Your goal:
Search the records for the word "earlier" and copy every line in which it occurs.

Given records:
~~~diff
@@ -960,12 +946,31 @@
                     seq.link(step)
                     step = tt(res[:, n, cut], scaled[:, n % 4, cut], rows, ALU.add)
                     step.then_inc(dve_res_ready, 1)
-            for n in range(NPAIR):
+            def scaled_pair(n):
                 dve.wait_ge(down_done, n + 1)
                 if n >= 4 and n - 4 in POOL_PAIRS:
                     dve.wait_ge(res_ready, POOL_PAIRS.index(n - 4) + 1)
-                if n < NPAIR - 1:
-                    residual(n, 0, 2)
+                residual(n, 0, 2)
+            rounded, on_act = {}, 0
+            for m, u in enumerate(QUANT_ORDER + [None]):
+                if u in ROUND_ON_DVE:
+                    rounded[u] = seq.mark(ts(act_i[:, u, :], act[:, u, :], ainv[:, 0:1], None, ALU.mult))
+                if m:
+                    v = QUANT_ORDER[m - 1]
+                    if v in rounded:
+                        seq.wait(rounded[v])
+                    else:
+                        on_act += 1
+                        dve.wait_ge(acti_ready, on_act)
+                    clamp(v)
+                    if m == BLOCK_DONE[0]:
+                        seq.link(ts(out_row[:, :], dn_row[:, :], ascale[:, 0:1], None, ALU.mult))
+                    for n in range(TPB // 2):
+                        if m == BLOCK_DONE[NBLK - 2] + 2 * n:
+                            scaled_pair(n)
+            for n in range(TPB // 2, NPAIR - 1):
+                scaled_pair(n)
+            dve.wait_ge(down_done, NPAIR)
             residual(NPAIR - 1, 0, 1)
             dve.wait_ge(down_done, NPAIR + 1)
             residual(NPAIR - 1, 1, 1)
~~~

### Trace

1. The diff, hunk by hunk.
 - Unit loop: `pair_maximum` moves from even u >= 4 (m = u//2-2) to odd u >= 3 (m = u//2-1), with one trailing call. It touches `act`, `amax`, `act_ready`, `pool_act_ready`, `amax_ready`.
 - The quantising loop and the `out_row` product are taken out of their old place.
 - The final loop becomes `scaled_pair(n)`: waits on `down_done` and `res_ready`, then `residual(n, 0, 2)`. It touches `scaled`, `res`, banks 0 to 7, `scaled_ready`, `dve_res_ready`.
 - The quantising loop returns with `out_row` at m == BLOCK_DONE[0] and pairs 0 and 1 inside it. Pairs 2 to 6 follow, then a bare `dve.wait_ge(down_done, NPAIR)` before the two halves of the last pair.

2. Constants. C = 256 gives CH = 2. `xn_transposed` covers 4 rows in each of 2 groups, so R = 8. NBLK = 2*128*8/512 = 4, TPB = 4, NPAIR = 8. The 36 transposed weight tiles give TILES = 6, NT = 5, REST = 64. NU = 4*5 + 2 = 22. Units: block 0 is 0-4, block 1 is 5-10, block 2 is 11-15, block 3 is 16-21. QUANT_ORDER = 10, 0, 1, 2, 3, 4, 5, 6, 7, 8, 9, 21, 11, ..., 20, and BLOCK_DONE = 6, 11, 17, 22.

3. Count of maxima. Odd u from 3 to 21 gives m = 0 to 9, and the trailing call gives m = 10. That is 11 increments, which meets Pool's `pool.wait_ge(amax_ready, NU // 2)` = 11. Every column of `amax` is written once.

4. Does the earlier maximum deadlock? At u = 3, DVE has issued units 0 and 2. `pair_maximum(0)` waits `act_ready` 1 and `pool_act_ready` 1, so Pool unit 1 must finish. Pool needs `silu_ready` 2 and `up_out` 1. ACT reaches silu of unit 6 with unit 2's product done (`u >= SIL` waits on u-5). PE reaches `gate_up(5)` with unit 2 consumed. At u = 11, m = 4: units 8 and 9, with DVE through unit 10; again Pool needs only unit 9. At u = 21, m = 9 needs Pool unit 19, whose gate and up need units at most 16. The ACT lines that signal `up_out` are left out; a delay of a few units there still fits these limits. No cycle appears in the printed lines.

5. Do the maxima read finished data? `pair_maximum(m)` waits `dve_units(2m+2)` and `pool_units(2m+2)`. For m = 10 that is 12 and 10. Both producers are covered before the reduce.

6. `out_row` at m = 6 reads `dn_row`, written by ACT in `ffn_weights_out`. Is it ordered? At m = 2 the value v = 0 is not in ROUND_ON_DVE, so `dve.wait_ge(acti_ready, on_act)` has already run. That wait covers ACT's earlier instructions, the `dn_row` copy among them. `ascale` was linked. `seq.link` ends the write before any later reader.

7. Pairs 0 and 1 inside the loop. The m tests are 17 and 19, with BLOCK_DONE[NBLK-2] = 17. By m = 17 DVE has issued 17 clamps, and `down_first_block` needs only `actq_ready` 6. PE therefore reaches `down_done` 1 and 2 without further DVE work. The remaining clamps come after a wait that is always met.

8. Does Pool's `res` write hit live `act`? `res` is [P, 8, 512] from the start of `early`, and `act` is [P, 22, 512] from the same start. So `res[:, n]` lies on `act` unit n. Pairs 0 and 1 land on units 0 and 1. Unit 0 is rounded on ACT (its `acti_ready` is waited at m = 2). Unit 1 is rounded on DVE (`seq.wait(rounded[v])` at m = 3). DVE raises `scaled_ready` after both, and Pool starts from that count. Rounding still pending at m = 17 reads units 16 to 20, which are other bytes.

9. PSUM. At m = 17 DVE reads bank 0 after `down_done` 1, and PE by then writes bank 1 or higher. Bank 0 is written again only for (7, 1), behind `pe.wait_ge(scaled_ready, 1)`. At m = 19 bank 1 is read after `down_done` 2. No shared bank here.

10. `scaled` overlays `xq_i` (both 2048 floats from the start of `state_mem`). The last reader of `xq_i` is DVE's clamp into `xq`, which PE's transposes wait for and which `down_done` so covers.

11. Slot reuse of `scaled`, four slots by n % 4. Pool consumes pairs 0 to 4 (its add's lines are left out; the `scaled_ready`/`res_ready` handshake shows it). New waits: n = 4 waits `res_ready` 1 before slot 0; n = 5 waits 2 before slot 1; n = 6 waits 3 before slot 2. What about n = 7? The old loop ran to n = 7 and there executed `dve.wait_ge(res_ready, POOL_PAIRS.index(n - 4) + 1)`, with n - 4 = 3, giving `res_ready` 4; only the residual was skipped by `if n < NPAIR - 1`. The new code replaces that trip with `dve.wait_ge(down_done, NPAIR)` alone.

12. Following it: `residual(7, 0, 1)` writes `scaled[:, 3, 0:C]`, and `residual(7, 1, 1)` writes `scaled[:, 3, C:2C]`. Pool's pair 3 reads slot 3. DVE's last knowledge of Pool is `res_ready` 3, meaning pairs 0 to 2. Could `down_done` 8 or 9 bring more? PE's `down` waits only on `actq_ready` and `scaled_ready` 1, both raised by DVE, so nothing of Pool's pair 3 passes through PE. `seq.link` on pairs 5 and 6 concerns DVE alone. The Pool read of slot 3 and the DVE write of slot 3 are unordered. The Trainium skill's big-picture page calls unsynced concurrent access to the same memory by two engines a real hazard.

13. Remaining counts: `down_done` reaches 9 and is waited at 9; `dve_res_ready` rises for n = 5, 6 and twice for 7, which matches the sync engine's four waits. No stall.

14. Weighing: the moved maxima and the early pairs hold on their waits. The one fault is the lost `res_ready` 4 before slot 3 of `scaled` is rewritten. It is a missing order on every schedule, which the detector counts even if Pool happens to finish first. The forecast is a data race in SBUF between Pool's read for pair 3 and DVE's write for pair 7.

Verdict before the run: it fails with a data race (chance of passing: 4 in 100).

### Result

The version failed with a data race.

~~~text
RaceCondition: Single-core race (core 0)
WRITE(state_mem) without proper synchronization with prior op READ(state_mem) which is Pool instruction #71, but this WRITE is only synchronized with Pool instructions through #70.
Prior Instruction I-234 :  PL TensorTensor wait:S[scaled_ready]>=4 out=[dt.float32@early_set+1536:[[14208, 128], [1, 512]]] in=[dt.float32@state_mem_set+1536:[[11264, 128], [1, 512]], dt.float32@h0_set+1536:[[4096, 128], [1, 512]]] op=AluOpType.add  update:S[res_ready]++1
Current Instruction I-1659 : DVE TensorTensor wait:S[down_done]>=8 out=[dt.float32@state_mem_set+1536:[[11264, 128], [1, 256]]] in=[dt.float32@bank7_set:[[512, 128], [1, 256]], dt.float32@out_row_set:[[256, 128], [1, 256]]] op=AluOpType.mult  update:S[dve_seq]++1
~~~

Problem solution:
4. Does the earlier maximum deadlock? At u = 3, DVE has issued units 0 and 2. `pair_maximum(0)` waits `act_ready` 1 and `pool_act_ready` 1, so Pool unit 1 must finish. Pool needs `silu_ready` 2 and `up_out` 1. ACT reaches silu of unit 6 with unit 2's product done (`u >= SIL` waits on u-5). PE reaches `gate_up(5)` with unit 2 consumed. At u = 11, m = 4: units 8 and 9, with DVE through unit 10; again Pool needs only unit 9. At u = 21, m = 9 needs Pool unit 19, whose gate and up need units at most 16. The ACT lines that signal `up_out` are left out; a delay of a few units there still fits these limits. No cycle appears in the printed lines.
6. `out_row` at m = 6 reads `dn_row`, written by ACT in `ffn_weights_out`. Is it ordered? At m = 2 the value v = 0 is not in ROUND_ON_DVE, so `dve.wait_ge(acti_ready, on_act)` has already run. That wait covers ACT's earlier instructions, the `dn_row` copy among them. `ascale` was linked. `seq.link` ends the write before any later reader.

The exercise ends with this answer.